Our study has a number of limitations that would have to be better addressed in future projects. The first limitation relates to the cross sectional nature of the study. Data collection was carried out at one time point and therefore it is not clear whether influenza or coronavirus infection occurred before, after, or during the onset of the depressive episodes. Consequently, the direction of causality cannot be inferred. Second, possible mediators and confounders such as socioeconomic factors, inflammatory markers, and patients' axis II psychopathology were not assessed. For participants with history of mood disorder, the number of depressive episodes, hospitalizations, age of onset, presence of rapid cycling, comorbid bulimia and cyclothymic temperament (Azorin et al., 2009) were not assessed. In addition, the relatively small sample size makes adjustment for all these potential confounders impractical.

The implications

If the findings from our study are replicated and an infection-to-mood rather than mood-to-infection causality direction is estimated in future longitudinal studies, a more aggressive prevention and treatment of neurotropic respiratory viruses might be advocated for patients with mood disorders. In addition, individuals with identifiable risk factors for suicidal behavior recovering from these viral infections might have to be monitored more closely. The threshold for intervention (pharmacologic and non-pharmacologic) following the appearance of symptoms of depressive disorder might also be lower for such individuals. The possibility of the use of prophylactic antidepressant medication for a brief time (as in Capuron et al., 2003), or an increase in the standing dose of antidepressants in treated patients at risk might represent a possible logical aim for a future clinical study. Finally, studies designed to elucidate the underlying biological mechanisms of the association between the viruses and mood disorders could lead to the discovery of new treatment targets and agents.

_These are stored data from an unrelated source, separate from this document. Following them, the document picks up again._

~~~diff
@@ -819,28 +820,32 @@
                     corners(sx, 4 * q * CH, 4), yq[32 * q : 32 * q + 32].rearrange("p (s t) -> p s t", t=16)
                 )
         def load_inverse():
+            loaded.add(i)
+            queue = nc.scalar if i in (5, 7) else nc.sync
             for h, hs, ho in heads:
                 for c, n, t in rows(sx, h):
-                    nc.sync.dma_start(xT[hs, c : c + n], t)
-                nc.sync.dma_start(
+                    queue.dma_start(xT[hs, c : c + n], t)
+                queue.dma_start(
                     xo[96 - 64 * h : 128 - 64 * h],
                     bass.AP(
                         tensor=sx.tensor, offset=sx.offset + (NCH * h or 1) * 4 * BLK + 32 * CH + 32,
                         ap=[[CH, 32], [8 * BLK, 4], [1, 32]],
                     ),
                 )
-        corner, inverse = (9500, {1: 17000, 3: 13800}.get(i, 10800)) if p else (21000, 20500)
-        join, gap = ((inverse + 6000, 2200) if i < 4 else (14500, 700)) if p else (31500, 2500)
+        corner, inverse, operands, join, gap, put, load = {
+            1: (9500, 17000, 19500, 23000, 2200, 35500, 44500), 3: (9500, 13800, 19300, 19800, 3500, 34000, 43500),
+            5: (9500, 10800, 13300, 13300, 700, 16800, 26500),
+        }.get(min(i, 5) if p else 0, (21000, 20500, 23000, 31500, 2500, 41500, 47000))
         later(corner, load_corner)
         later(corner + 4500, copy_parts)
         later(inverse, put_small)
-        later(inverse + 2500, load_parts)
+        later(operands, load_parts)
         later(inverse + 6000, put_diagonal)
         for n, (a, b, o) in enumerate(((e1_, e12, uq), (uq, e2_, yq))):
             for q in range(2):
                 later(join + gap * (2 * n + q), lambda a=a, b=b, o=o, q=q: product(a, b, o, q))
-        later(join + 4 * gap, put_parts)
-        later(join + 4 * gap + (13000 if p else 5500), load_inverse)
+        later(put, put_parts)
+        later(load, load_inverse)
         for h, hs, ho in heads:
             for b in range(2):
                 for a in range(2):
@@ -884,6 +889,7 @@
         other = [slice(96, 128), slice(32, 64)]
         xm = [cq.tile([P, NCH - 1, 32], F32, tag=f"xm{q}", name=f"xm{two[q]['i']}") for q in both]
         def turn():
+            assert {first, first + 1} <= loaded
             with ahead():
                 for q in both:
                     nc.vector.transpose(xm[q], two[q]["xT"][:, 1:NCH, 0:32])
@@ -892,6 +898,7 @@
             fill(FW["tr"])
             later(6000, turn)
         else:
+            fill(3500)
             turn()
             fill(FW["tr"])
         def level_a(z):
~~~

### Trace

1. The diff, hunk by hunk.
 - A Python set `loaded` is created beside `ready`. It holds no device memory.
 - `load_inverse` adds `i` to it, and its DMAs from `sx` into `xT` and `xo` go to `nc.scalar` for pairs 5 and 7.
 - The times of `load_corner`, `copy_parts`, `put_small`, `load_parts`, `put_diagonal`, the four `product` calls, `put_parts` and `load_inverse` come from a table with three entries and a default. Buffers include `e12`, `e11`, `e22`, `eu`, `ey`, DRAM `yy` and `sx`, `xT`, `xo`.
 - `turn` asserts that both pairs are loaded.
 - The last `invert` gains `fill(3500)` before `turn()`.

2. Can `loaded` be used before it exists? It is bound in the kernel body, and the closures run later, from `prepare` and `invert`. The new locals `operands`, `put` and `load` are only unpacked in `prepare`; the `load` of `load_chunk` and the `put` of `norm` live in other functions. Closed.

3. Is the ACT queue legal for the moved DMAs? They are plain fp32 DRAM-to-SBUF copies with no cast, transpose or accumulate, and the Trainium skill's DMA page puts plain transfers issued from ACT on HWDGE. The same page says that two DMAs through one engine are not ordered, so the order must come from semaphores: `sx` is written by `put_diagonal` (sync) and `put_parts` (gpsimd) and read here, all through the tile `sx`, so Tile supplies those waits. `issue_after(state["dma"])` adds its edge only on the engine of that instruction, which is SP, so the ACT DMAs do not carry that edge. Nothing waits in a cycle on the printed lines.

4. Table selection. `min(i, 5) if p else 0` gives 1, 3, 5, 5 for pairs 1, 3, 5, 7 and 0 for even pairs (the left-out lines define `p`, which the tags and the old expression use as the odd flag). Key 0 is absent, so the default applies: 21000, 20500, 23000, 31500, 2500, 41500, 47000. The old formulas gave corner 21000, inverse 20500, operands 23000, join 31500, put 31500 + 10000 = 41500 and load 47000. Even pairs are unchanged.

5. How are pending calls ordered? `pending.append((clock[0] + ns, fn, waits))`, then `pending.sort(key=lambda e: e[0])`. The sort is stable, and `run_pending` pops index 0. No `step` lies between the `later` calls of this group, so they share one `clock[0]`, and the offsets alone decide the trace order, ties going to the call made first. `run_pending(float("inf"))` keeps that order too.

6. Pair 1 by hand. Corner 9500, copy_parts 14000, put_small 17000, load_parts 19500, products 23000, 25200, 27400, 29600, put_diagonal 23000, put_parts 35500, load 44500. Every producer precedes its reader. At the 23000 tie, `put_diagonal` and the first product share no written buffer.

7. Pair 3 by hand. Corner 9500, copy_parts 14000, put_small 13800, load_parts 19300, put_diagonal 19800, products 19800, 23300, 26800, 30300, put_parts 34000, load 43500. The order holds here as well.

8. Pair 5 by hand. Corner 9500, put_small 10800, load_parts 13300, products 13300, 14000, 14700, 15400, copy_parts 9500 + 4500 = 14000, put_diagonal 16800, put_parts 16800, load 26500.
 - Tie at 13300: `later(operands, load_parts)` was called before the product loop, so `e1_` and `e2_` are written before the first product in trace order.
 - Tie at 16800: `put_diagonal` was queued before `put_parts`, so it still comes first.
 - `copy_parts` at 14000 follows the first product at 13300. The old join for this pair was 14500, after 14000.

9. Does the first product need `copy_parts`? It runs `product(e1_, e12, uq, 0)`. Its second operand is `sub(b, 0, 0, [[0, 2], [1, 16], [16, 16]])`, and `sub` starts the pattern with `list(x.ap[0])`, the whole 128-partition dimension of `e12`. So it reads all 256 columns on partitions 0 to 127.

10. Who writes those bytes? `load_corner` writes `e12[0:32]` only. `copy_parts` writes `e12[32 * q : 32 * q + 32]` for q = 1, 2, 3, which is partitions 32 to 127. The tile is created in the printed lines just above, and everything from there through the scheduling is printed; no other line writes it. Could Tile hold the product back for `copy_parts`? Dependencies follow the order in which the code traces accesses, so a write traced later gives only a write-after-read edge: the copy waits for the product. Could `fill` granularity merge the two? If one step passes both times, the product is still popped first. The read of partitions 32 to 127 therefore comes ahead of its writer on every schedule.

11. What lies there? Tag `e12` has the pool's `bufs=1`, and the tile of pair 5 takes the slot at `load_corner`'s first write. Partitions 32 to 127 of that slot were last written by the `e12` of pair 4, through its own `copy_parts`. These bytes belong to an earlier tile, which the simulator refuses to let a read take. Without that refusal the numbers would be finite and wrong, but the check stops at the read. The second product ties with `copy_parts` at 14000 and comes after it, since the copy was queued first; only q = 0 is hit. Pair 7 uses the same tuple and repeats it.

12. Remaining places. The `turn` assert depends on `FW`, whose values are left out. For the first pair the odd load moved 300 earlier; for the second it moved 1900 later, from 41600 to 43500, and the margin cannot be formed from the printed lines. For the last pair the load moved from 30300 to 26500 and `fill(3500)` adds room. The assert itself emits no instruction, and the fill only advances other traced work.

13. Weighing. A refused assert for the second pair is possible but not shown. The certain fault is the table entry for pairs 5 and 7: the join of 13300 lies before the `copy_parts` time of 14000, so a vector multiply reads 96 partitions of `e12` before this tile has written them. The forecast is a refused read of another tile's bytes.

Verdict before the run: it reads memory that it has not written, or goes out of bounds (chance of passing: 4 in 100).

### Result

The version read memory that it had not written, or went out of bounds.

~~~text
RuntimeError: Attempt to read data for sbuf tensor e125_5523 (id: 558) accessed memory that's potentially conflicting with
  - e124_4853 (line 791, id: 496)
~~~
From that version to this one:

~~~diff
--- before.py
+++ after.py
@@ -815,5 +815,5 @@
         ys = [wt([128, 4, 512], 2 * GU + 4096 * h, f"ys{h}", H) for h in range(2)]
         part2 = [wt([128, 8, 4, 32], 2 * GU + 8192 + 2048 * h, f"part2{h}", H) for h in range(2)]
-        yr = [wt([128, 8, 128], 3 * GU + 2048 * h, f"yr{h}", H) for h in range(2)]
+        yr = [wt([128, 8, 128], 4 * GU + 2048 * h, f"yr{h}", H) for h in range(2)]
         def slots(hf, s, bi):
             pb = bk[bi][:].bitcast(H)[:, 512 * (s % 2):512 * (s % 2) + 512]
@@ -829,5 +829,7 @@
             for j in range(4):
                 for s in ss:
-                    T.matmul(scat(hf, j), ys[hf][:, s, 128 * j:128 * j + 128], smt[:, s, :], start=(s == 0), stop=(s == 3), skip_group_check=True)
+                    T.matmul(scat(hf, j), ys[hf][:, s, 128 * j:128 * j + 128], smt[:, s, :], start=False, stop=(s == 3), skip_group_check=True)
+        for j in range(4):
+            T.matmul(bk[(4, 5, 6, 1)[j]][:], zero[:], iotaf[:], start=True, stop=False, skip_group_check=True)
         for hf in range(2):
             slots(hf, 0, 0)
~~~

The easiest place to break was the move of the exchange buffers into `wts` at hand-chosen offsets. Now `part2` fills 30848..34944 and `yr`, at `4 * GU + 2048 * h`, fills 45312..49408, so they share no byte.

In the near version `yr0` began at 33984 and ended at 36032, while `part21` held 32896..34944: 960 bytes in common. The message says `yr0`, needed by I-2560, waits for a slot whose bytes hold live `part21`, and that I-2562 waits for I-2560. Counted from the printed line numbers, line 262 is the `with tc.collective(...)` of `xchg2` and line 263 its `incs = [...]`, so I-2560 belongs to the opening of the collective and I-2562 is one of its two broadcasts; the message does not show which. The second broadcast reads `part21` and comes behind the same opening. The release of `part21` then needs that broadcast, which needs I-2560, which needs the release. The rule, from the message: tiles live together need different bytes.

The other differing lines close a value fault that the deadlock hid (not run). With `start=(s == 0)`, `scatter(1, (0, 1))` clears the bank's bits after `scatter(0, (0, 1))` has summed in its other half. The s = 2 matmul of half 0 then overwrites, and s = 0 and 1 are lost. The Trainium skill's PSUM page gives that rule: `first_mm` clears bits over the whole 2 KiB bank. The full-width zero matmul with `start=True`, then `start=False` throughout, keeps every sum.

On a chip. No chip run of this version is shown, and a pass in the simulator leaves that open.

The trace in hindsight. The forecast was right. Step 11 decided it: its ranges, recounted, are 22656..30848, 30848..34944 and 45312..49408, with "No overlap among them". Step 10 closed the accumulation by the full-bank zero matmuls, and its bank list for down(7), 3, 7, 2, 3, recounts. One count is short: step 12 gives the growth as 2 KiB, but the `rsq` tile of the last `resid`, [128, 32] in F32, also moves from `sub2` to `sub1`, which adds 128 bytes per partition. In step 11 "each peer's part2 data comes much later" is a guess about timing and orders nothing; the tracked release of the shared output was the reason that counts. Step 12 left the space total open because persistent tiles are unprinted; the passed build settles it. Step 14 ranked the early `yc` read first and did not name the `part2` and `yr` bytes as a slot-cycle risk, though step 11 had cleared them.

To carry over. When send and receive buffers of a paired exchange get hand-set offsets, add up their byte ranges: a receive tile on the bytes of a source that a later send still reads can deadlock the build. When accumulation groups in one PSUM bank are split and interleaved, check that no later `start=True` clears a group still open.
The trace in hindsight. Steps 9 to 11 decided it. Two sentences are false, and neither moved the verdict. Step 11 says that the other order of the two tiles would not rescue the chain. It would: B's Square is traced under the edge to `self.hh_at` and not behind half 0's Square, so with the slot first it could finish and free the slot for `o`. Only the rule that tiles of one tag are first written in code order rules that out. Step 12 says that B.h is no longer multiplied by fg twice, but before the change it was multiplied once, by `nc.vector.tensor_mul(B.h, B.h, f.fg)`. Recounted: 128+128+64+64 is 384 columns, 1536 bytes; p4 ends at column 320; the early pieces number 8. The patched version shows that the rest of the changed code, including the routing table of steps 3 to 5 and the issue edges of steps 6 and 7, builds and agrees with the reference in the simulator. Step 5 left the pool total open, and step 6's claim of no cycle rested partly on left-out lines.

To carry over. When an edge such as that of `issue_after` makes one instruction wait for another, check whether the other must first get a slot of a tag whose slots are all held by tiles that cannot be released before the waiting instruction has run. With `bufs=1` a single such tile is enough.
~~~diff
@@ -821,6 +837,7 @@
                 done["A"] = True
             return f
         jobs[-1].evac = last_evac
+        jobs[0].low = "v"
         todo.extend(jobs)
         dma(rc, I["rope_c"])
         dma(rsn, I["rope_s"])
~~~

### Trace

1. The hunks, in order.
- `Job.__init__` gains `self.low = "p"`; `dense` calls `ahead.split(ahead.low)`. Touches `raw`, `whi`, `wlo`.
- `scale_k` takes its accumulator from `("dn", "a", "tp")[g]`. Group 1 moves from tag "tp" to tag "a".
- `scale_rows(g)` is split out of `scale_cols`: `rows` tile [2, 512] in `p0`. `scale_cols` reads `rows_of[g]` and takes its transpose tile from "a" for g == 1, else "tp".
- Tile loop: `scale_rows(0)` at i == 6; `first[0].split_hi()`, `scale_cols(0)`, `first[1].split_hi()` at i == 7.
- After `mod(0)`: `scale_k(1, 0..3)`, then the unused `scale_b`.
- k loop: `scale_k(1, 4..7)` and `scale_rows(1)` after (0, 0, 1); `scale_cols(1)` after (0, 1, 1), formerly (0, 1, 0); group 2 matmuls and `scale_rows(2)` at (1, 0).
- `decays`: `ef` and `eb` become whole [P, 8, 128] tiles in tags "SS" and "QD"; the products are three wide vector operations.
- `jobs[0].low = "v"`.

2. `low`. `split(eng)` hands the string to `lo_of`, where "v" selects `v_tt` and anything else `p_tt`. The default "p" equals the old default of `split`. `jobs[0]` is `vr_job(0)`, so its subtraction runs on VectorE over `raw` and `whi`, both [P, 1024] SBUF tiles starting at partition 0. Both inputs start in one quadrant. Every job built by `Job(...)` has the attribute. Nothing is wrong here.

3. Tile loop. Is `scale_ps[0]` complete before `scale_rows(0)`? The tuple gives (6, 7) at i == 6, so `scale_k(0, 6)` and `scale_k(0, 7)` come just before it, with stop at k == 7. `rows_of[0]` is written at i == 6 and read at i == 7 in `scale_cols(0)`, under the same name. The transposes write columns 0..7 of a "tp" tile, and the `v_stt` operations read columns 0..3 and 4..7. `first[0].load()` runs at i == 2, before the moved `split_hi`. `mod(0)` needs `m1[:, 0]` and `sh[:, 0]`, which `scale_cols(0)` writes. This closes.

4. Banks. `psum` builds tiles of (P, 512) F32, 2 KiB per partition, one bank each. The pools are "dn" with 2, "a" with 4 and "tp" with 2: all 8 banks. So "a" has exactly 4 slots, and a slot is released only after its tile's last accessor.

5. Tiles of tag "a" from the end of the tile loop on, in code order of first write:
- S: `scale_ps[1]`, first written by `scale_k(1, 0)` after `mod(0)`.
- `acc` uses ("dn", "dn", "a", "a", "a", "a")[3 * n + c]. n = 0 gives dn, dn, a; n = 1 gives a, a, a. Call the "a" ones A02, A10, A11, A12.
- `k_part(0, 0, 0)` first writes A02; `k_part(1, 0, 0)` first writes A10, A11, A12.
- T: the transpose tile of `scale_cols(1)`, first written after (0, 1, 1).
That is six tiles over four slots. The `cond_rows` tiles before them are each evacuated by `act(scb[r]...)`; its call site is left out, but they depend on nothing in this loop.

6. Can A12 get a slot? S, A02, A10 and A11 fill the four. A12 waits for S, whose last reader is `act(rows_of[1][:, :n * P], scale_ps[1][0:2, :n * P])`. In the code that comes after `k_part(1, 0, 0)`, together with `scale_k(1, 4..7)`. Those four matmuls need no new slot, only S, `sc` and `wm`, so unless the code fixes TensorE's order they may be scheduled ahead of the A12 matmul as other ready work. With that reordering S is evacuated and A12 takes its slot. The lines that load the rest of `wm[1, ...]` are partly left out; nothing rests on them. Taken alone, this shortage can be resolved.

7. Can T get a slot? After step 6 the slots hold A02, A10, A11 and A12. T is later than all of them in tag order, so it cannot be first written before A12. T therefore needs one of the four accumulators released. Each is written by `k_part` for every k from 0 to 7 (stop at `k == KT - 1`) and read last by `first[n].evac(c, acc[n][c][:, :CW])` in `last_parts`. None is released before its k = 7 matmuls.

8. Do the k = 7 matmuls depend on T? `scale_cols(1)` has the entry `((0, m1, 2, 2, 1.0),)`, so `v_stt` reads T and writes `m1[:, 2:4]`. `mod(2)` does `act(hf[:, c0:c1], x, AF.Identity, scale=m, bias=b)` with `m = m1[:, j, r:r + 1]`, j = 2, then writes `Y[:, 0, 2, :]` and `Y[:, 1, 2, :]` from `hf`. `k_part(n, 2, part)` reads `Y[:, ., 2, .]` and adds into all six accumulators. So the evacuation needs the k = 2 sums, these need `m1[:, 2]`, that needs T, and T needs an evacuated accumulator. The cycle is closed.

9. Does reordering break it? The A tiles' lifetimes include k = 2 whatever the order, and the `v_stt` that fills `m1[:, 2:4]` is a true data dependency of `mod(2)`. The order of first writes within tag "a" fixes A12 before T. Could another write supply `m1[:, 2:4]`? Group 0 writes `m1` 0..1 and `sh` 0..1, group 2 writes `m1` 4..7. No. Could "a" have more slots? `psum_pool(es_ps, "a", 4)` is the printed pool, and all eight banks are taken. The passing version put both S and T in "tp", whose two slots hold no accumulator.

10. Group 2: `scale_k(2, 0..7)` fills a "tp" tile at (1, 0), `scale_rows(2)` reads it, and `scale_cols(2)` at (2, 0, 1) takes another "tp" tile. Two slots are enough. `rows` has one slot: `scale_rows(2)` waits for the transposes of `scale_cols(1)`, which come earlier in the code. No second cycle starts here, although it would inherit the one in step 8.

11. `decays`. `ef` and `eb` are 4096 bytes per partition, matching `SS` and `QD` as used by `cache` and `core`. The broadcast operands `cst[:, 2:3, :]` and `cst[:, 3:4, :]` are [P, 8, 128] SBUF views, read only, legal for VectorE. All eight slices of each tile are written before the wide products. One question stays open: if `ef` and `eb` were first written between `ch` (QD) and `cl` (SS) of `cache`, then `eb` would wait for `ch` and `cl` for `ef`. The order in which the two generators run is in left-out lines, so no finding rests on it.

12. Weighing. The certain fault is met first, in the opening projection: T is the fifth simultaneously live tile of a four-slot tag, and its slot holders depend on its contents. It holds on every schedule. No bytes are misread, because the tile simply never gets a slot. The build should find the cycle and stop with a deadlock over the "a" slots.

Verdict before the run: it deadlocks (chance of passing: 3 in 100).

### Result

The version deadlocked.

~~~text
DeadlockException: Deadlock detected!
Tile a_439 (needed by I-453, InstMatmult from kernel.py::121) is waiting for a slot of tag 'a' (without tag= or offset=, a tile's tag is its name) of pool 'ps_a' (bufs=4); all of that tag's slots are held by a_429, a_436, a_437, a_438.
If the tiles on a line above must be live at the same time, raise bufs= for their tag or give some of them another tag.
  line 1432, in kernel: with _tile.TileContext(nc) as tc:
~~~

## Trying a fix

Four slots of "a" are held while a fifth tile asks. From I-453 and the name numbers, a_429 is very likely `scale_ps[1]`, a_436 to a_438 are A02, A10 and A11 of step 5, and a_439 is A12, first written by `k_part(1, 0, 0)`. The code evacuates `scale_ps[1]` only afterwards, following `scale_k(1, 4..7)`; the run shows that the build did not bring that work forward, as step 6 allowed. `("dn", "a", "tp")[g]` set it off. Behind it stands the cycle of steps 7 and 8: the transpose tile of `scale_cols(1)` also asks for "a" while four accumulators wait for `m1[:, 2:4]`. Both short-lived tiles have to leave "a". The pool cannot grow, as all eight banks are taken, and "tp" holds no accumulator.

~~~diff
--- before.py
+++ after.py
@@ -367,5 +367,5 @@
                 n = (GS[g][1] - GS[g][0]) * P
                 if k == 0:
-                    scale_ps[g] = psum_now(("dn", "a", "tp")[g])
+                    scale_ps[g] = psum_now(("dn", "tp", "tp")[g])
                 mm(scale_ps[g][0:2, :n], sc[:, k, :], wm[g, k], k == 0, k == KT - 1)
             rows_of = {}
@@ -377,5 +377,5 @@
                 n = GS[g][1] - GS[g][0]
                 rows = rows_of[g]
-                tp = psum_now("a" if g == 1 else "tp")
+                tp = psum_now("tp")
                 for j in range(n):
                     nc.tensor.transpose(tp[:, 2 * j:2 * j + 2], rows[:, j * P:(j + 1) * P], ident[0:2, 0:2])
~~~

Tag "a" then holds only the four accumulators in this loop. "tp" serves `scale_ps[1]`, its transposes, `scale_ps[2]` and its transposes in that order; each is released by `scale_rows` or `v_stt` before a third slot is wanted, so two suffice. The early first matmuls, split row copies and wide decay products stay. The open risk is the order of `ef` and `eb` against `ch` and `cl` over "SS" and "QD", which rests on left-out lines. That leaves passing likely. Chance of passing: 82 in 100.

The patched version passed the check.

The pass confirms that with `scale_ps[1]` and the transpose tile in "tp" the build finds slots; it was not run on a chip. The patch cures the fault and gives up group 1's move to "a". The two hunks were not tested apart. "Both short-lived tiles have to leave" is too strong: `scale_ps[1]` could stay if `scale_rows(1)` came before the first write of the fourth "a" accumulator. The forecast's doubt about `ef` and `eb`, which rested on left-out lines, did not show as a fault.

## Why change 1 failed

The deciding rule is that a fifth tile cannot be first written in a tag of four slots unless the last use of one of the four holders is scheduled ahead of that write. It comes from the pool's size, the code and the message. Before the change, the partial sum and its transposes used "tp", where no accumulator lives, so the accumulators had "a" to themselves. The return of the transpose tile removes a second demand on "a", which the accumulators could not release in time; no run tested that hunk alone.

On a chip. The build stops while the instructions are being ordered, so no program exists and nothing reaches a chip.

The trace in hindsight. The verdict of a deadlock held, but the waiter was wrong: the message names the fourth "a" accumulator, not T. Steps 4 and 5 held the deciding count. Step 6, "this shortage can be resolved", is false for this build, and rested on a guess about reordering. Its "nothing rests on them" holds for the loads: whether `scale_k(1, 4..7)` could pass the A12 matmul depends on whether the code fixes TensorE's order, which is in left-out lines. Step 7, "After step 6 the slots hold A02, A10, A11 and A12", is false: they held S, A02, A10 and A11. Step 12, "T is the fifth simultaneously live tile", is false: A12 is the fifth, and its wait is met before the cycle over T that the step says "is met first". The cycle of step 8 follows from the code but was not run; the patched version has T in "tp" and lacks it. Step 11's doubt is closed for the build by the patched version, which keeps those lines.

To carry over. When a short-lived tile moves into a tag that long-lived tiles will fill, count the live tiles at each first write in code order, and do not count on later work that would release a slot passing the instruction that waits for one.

In conclusion, our results suggest an association between seropositivity for influenza and coronaviruses, and a history of mood disorders. In addition, seropositivity for influenza B was associated with suicidal behavior and psychotic features. Replicating our results in larger samples with longitudinal follow-ups may have potential public health relevance, especially in the context of the ongoing flu pandemic.

Role of funding source

Funding for this study was provided NARSAD (Independent Investigator Award to T.T.P.), NIH (grants R21 MH075891 and R01MH074891 PI TTP), American Foundation for Suicide Prevention (PI TTP) and the Stanley Medical Research Institute (to F.B.D. and R.H.Y.). The study sponsors had no further role in study design; in the collection, analysis and interpretation of data; in the writing of the report; and in the decision to submit the paper for publication.

Conflict of interest

All authors declare that they have no conflicts of interest with the publication of this paper.